*EXERCISE PROMPT*.
What is the number of lines below that contain the word "plus"? Give only that number.

START DATA FOR THIS TASK

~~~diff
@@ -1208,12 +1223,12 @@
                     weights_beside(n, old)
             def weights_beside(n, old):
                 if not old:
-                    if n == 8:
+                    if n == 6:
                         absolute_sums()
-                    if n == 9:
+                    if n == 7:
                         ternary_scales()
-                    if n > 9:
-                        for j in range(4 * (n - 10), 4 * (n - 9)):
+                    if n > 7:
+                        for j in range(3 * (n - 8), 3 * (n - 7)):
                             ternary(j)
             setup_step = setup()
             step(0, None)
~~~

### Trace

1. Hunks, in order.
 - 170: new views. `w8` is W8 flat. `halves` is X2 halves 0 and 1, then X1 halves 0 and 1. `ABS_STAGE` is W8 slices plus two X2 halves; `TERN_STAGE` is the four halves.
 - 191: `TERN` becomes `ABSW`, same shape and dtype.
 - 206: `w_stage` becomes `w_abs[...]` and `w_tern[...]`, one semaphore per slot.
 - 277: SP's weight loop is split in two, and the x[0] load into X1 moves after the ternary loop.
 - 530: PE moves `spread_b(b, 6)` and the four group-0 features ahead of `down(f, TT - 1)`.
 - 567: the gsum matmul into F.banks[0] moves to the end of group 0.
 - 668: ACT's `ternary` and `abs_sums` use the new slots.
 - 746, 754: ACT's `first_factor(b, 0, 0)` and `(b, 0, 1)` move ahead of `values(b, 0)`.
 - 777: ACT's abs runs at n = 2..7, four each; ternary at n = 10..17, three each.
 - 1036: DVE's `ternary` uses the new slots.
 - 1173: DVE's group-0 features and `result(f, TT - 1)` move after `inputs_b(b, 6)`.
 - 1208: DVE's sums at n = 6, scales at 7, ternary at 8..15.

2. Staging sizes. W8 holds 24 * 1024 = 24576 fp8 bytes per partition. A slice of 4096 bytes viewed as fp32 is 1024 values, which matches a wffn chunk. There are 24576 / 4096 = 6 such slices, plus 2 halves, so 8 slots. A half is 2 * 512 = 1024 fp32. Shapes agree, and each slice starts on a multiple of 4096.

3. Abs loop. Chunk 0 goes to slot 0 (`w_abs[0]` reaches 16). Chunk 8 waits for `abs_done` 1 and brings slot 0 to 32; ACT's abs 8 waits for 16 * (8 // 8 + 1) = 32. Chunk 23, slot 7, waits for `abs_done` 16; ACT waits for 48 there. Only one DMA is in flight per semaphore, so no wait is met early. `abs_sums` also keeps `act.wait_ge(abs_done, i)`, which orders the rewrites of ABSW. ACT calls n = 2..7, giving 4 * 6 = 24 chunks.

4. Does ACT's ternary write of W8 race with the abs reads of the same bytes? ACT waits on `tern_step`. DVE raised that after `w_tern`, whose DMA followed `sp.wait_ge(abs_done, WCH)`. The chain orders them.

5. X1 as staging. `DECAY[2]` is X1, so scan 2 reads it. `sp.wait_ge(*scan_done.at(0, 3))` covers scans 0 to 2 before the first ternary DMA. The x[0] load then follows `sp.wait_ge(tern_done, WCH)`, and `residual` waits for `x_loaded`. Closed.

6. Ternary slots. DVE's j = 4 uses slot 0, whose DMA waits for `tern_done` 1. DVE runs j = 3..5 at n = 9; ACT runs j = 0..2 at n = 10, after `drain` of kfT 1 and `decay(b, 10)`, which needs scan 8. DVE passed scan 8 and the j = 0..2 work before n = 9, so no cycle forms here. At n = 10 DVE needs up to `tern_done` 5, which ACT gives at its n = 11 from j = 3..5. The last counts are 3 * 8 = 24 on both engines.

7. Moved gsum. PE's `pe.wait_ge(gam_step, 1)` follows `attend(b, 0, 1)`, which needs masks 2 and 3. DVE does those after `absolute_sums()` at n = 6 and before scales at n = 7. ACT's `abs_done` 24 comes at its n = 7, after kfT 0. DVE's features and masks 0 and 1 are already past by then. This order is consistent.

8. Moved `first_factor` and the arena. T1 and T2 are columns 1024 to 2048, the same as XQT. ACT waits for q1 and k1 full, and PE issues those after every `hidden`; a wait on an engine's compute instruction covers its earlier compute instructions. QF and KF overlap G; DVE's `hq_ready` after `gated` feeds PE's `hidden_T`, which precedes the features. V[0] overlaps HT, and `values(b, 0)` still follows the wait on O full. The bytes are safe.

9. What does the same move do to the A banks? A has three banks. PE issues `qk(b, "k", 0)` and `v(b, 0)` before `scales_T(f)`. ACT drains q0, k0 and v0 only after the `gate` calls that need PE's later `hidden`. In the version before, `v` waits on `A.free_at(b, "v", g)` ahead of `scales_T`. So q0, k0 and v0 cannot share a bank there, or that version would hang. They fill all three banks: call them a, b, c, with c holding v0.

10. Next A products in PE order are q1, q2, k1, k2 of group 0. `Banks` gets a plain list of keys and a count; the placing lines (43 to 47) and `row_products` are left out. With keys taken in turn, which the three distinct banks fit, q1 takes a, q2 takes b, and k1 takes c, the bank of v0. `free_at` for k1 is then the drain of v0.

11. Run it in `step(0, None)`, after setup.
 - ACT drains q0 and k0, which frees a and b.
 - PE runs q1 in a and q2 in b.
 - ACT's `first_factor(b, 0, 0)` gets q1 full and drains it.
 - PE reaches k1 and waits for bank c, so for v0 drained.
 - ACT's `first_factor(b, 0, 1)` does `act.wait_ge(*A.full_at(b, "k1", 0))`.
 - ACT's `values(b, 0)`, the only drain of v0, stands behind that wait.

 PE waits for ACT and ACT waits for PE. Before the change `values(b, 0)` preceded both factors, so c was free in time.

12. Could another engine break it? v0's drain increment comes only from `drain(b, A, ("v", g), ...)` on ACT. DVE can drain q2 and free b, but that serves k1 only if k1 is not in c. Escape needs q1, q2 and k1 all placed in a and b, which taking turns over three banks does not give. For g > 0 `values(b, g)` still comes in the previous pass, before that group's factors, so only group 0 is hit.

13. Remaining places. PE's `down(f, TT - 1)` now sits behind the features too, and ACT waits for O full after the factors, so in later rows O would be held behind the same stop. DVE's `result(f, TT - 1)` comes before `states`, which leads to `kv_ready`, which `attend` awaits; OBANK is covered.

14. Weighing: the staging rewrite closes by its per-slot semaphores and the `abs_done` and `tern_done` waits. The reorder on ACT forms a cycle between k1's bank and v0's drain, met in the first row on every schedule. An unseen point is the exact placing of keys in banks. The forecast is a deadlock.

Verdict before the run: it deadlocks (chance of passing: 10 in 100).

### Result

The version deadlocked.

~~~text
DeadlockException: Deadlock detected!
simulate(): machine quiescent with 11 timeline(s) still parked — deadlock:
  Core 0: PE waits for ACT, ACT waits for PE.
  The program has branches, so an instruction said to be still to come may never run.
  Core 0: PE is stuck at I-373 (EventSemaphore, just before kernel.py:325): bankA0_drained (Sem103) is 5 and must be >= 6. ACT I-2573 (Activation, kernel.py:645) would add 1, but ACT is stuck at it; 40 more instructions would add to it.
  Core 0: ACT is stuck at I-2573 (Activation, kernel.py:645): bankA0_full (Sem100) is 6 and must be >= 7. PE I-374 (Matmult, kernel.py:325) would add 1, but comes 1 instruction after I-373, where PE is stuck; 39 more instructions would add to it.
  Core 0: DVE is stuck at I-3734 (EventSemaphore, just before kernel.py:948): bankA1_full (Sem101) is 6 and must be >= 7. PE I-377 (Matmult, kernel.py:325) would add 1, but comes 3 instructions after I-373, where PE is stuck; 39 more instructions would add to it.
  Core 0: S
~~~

END DATA FOR THIS TASK
START DATA FOR THIS TASK

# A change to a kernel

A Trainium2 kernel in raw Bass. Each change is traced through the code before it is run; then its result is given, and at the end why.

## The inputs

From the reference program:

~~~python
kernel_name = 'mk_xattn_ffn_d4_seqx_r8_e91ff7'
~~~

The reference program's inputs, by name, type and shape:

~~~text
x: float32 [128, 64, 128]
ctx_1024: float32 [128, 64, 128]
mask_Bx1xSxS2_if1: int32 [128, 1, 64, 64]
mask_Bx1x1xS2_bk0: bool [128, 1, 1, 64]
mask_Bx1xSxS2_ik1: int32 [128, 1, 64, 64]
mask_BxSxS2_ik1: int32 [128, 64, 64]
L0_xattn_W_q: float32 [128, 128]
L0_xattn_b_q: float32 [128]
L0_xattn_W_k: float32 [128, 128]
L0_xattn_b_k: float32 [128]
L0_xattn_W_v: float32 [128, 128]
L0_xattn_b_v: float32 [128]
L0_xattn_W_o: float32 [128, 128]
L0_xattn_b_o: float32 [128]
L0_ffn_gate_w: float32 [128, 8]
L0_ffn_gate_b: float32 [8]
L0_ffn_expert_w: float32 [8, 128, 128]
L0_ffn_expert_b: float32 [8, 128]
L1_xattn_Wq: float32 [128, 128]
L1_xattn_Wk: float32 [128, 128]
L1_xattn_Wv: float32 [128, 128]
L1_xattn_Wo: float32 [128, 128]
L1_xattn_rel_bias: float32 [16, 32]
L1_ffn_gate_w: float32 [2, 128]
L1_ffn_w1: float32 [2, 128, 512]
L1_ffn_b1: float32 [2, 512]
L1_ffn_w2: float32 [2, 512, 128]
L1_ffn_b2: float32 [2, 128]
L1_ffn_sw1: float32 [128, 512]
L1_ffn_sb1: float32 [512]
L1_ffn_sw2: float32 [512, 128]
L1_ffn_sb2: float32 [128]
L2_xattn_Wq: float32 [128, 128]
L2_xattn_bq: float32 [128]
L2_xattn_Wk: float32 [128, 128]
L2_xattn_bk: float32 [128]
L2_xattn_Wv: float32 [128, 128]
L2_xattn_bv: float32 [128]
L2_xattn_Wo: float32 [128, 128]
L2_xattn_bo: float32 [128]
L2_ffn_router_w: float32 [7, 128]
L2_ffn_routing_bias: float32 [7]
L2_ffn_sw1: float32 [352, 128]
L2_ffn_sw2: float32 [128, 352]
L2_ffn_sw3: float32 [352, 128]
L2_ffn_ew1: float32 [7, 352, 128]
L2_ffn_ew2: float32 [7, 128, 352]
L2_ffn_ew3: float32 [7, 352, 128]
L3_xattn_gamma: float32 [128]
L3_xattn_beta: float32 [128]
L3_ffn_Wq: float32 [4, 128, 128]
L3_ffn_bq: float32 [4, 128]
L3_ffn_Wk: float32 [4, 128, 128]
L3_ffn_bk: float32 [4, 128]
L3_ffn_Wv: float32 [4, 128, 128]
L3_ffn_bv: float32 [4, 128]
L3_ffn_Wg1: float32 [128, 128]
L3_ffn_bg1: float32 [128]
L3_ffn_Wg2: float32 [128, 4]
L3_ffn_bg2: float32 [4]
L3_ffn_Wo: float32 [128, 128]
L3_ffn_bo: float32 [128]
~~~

END DATA FOR THIS TASK
START DATA FOR THIS TASK

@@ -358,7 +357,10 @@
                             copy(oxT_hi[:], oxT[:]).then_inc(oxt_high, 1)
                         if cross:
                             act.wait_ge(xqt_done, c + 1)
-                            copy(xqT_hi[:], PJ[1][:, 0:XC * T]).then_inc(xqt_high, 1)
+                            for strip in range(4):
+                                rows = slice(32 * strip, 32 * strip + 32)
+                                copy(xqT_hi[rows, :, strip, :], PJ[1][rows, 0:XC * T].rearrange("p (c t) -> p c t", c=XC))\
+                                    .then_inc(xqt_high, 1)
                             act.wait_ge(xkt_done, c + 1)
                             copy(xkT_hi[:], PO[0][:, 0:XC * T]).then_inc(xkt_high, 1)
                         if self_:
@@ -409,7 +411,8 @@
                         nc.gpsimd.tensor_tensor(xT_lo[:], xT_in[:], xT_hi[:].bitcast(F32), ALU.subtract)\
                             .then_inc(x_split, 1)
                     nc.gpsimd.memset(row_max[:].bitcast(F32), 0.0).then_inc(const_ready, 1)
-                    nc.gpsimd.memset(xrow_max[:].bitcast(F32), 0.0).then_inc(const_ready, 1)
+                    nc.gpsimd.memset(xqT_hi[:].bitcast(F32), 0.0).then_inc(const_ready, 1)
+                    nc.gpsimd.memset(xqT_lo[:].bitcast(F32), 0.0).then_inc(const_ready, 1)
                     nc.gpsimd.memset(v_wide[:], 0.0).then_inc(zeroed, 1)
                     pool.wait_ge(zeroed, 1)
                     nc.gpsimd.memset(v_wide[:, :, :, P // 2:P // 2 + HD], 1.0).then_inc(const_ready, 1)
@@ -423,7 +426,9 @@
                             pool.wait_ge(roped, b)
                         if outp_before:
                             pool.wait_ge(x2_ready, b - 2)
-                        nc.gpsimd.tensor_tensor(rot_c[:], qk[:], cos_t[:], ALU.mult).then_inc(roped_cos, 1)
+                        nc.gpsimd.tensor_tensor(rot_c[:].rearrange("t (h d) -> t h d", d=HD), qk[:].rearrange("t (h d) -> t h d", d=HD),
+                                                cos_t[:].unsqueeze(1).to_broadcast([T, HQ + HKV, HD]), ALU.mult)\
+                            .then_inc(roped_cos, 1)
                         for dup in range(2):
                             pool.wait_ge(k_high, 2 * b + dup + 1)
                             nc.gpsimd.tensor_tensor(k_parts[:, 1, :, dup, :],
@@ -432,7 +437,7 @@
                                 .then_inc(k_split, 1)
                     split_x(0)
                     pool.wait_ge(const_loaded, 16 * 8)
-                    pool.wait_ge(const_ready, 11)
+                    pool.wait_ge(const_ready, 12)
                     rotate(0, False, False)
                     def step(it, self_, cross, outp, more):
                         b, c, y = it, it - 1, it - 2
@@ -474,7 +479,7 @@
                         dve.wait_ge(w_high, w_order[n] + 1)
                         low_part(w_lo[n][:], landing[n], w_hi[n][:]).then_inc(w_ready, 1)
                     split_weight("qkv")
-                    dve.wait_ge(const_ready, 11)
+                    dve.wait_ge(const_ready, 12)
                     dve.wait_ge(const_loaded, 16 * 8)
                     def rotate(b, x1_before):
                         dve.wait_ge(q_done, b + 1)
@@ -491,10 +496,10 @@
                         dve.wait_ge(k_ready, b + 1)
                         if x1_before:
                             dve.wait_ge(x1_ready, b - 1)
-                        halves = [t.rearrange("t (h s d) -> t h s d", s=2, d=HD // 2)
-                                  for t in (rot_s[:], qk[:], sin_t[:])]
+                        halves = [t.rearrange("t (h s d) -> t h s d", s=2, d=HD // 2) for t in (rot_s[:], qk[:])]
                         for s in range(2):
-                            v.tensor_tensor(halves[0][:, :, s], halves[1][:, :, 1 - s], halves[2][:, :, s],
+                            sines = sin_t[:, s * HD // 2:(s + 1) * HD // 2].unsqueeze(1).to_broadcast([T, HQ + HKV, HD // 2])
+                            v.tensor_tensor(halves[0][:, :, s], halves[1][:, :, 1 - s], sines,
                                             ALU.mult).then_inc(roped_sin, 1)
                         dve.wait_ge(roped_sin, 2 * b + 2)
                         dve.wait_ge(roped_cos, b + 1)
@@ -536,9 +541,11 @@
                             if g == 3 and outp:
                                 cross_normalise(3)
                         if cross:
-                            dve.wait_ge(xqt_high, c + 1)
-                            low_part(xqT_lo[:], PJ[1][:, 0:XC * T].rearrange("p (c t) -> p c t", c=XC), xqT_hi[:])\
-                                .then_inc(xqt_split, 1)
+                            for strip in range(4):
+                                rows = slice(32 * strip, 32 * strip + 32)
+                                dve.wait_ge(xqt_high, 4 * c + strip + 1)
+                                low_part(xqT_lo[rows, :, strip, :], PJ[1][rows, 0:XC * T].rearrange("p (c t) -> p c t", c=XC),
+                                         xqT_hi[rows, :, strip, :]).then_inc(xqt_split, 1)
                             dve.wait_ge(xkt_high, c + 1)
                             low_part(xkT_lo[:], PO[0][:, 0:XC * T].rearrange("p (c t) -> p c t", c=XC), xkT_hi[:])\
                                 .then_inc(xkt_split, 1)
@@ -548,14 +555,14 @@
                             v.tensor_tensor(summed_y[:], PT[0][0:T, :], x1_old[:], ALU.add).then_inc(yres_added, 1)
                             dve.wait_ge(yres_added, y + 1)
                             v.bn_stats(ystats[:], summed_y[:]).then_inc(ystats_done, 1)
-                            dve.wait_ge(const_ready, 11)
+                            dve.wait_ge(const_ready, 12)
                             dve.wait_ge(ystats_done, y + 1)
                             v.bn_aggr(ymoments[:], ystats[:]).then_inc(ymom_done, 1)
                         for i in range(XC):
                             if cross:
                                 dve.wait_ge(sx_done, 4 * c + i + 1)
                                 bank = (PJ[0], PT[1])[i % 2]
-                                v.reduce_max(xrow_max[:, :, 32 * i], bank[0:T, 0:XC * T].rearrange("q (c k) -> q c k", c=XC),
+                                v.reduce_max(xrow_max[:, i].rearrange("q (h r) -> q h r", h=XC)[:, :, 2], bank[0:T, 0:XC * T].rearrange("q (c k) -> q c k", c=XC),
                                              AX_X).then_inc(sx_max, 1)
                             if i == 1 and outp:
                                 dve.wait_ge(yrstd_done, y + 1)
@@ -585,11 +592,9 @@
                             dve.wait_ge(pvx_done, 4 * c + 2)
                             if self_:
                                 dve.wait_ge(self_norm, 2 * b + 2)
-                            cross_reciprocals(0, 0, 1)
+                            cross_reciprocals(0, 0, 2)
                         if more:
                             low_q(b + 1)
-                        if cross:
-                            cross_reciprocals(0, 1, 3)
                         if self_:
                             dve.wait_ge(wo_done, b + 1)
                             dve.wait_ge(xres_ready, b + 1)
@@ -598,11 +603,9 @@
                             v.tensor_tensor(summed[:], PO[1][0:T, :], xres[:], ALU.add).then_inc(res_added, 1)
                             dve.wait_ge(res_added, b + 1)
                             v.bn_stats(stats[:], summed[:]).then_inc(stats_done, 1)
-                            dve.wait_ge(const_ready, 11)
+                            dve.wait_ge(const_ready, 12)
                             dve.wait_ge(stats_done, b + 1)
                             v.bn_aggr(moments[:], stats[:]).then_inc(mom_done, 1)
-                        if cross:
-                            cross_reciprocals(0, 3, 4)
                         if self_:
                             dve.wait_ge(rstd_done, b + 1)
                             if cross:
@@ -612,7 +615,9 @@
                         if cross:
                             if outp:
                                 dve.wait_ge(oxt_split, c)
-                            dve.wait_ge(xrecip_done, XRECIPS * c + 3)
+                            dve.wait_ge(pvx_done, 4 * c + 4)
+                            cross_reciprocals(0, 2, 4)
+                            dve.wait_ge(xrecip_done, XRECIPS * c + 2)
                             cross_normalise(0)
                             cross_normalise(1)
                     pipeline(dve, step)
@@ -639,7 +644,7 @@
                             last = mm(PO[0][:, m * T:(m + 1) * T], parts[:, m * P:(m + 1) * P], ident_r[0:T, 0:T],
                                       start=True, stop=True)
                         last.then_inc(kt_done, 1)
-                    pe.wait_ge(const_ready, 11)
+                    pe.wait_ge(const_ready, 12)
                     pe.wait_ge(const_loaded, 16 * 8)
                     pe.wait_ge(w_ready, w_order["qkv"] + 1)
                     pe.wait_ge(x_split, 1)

END DATA FOR THIS TASK

*RESPONSE TO THIS EXERCISE*.
2